18. Modification to Terms
18.1 Strategy4IT reserves the right to modify the terms and conditions of this Agreement or its policies relating to the Service at any time, effective upon posting of an updated version of this Agreement on the Service. You are responsible for regularly reviewing this Agreement. Continued use of the Service after any such changes shall constitute your consent to such change.
19.1 This agreement and the relationship between Strategy4IT and Customer shall be interpreted in accordance, and governed by the laws of the United Kingdom. The United Nations Convention of the International Sales of Goods shall not have any application to this agreement.
19.2 All payment, billing and renewal terms are governed under UK Consumer Law.
20. Entire Agreement
20.1 This Agreement, together with any applicable attachments, comprises the entire agreement between Customer and Strategy4IT and supersedes all prior or contemporaneous negotiations, discussions or agreements, whether written or oral, between the parties regarding the subject matter contained herein.

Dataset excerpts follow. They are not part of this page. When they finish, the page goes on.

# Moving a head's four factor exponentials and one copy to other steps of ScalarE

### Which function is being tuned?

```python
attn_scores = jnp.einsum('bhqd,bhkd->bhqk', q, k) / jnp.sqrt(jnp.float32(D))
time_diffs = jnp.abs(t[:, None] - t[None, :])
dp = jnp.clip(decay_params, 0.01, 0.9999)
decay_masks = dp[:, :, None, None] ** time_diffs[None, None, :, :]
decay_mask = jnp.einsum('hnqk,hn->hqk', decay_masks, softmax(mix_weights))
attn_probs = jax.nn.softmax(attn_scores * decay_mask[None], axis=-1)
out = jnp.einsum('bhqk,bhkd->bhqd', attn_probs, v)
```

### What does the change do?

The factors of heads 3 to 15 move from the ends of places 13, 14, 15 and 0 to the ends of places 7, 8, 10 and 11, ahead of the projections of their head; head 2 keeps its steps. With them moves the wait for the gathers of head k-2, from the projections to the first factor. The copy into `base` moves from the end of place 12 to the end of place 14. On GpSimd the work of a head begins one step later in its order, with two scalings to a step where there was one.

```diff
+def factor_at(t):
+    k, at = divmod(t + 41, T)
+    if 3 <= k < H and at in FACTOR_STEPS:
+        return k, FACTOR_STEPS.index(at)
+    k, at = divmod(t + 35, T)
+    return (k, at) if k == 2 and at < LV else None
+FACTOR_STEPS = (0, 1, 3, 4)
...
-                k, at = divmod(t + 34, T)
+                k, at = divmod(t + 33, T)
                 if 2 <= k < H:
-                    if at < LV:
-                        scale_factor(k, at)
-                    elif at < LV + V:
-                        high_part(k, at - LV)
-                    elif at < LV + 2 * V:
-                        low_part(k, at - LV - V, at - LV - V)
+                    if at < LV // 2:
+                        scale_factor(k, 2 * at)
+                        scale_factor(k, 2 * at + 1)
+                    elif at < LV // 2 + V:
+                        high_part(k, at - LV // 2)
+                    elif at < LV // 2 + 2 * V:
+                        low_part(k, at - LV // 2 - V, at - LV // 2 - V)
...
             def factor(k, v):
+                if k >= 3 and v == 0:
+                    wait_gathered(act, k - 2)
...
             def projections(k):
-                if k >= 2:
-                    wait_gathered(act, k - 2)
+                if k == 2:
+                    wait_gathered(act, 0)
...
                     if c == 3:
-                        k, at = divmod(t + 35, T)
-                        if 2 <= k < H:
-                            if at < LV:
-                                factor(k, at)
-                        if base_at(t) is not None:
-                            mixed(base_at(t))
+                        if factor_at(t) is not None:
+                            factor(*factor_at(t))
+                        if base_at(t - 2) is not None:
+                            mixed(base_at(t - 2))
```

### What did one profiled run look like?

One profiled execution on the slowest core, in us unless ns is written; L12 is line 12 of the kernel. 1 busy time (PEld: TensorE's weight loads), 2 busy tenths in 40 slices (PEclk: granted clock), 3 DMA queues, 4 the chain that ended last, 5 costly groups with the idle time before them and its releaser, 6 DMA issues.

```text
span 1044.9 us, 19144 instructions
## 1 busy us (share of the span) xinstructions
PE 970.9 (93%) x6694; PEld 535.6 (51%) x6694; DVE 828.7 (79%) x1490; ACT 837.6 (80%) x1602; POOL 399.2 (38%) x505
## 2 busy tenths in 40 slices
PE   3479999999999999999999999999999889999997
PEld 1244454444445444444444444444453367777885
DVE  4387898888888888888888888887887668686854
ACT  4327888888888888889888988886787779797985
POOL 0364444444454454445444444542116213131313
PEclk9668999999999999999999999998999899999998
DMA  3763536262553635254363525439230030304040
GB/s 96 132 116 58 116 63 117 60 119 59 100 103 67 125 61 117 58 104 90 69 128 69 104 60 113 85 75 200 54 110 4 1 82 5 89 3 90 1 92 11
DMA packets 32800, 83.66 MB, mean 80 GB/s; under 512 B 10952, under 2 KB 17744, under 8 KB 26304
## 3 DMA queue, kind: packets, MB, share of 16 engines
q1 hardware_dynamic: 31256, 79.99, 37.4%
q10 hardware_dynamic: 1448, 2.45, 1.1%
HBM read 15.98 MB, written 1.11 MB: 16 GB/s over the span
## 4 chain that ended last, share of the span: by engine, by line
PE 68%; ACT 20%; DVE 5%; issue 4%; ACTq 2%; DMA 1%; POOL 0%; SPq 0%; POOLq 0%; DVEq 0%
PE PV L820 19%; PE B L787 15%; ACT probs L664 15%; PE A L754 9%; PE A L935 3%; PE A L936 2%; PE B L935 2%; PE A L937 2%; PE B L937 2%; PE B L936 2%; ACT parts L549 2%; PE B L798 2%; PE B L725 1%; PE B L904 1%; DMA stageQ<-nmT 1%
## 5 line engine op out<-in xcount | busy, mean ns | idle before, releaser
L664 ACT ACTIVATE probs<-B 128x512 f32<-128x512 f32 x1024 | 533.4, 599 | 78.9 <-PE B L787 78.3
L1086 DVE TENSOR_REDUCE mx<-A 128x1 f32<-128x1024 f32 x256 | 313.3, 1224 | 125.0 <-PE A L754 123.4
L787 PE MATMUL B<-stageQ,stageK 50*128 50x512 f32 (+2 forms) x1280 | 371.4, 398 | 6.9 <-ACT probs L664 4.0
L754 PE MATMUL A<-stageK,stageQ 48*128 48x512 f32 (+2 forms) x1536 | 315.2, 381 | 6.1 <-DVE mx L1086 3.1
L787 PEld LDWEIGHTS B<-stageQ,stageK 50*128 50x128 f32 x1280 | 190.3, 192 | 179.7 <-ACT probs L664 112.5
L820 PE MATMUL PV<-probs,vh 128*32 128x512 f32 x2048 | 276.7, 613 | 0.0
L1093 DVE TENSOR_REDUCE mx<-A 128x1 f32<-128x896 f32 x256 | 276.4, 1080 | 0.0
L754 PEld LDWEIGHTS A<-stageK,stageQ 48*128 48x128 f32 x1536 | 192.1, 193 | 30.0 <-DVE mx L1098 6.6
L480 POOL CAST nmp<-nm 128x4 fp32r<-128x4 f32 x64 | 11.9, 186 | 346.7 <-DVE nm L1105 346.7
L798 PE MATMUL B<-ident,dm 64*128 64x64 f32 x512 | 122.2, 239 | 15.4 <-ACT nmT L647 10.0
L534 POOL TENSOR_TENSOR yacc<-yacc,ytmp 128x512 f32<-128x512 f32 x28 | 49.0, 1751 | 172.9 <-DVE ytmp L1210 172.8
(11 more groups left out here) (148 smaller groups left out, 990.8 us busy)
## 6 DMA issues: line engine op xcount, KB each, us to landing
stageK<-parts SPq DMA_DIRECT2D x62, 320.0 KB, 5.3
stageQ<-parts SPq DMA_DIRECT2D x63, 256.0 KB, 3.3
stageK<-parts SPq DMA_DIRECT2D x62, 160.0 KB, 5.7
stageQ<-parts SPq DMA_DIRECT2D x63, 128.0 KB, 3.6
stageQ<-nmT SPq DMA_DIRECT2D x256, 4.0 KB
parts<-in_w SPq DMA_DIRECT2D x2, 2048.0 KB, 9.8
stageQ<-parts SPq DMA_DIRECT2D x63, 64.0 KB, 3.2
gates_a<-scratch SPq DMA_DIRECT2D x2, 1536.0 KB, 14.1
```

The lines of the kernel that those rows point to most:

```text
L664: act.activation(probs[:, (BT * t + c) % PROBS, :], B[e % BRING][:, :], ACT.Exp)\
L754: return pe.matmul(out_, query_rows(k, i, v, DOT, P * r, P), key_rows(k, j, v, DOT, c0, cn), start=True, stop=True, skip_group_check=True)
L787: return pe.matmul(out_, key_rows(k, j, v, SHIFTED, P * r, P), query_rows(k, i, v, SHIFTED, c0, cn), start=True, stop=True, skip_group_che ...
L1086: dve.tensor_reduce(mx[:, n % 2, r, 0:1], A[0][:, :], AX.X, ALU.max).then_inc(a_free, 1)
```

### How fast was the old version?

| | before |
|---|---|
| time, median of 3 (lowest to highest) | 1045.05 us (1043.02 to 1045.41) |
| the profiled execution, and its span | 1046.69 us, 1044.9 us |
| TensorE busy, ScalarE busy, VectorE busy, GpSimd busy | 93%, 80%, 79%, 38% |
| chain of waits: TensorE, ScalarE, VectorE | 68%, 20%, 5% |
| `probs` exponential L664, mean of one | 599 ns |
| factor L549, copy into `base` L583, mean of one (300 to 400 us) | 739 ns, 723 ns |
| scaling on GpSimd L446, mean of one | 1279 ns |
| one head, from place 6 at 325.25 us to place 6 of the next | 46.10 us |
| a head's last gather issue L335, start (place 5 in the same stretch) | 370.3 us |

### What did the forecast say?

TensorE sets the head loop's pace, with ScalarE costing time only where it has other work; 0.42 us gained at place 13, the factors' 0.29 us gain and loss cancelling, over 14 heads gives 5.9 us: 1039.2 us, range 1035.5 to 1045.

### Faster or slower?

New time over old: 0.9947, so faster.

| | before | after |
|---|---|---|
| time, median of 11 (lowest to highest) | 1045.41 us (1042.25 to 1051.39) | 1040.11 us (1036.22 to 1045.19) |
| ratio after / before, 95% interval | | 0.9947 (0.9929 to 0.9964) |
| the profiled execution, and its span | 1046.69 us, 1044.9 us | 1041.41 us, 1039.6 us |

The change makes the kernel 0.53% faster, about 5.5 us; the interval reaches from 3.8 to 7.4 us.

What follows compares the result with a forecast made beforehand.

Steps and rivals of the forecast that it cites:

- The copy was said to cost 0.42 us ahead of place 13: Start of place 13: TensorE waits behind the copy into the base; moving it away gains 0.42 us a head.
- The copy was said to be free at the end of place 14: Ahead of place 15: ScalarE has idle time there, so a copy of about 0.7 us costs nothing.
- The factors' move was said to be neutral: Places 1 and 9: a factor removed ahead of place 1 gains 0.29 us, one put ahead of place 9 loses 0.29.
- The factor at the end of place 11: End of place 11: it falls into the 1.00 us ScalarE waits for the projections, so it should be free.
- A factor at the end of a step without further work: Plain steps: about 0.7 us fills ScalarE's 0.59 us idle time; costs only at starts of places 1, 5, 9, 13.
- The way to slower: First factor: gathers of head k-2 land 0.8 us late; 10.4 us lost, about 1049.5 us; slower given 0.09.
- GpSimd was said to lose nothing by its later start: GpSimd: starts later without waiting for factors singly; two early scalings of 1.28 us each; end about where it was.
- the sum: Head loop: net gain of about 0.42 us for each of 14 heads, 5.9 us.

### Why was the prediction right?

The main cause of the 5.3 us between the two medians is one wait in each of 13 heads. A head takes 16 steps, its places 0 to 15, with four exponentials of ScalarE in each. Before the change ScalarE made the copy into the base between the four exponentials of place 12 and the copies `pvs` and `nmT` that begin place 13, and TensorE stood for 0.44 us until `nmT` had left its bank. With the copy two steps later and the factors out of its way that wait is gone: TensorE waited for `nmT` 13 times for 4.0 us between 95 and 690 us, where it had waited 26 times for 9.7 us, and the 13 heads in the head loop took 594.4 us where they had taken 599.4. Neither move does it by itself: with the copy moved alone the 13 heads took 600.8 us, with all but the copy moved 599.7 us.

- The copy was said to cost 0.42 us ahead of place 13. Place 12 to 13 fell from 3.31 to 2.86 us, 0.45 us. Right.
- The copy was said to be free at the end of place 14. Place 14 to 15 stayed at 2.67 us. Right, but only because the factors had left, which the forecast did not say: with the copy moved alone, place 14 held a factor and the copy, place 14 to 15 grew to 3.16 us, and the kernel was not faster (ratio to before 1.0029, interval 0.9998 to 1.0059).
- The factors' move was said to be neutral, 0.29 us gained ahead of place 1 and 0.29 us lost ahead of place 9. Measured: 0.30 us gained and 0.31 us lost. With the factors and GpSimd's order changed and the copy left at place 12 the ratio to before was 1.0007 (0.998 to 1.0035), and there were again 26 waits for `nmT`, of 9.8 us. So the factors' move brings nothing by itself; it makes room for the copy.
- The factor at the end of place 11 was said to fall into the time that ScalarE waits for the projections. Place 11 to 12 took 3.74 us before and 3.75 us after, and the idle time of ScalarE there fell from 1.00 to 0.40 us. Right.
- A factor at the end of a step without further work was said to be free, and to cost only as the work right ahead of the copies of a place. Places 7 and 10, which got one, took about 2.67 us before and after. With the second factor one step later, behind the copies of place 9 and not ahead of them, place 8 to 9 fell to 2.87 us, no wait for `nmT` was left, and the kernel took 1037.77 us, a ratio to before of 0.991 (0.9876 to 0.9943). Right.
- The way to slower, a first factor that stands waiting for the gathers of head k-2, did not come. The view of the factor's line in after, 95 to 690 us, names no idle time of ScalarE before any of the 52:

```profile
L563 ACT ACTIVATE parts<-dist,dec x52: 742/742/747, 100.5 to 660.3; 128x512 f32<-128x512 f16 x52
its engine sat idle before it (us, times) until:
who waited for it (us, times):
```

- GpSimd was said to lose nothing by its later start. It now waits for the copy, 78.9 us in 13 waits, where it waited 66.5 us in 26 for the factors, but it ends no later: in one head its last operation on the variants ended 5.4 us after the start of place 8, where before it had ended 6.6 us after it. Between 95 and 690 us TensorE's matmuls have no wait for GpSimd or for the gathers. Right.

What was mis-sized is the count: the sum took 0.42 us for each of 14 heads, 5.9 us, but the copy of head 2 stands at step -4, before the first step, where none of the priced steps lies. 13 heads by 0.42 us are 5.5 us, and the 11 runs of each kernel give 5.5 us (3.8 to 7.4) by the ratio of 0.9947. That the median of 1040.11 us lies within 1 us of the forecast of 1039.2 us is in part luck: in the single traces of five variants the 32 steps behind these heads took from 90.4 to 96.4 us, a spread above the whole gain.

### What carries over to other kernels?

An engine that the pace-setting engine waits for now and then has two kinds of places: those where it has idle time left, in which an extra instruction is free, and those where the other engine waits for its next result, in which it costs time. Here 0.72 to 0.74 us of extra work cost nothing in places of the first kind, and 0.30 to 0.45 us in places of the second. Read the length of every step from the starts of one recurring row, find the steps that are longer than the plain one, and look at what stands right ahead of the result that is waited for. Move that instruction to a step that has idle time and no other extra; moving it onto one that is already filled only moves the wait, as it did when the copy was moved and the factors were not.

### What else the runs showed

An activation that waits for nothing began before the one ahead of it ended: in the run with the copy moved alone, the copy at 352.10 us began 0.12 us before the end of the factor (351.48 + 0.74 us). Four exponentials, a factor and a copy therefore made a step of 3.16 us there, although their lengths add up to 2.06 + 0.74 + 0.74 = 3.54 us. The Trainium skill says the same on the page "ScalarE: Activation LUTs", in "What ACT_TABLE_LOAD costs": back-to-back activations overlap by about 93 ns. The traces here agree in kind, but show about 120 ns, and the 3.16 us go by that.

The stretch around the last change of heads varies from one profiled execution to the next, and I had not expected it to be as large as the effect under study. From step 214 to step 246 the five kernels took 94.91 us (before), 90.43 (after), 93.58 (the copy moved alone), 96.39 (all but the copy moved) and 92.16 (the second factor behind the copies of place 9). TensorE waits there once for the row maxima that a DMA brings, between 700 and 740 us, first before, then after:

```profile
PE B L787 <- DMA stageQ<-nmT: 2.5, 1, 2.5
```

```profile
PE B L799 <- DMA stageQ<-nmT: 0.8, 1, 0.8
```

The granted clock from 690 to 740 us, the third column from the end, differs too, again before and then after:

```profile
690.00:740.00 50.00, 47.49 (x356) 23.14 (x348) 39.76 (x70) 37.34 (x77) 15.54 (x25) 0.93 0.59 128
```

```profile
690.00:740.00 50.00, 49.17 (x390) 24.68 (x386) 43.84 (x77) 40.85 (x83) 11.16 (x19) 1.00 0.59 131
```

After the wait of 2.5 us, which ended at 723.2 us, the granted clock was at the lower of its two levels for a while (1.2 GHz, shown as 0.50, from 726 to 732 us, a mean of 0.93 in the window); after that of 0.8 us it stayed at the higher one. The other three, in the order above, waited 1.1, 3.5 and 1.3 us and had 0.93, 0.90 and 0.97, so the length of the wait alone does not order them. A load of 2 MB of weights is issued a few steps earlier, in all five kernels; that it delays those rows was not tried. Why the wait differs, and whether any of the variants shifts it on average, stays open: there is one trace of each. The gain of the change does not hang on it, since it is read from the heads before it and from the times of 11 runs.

21.1 A determination that any provision of this Agreement is invalid, illegal or unenforceable shall not affect the enforceability of any other provision. In the event that any provision of this Agreement is determined to be invalid, illegal or unenforceable, such provision shall be deemed restated, in accordance with applicable law, to reflect as nearly as possible the original intentions of the parties, and the remainder of this Agreement shall be in full force and effect.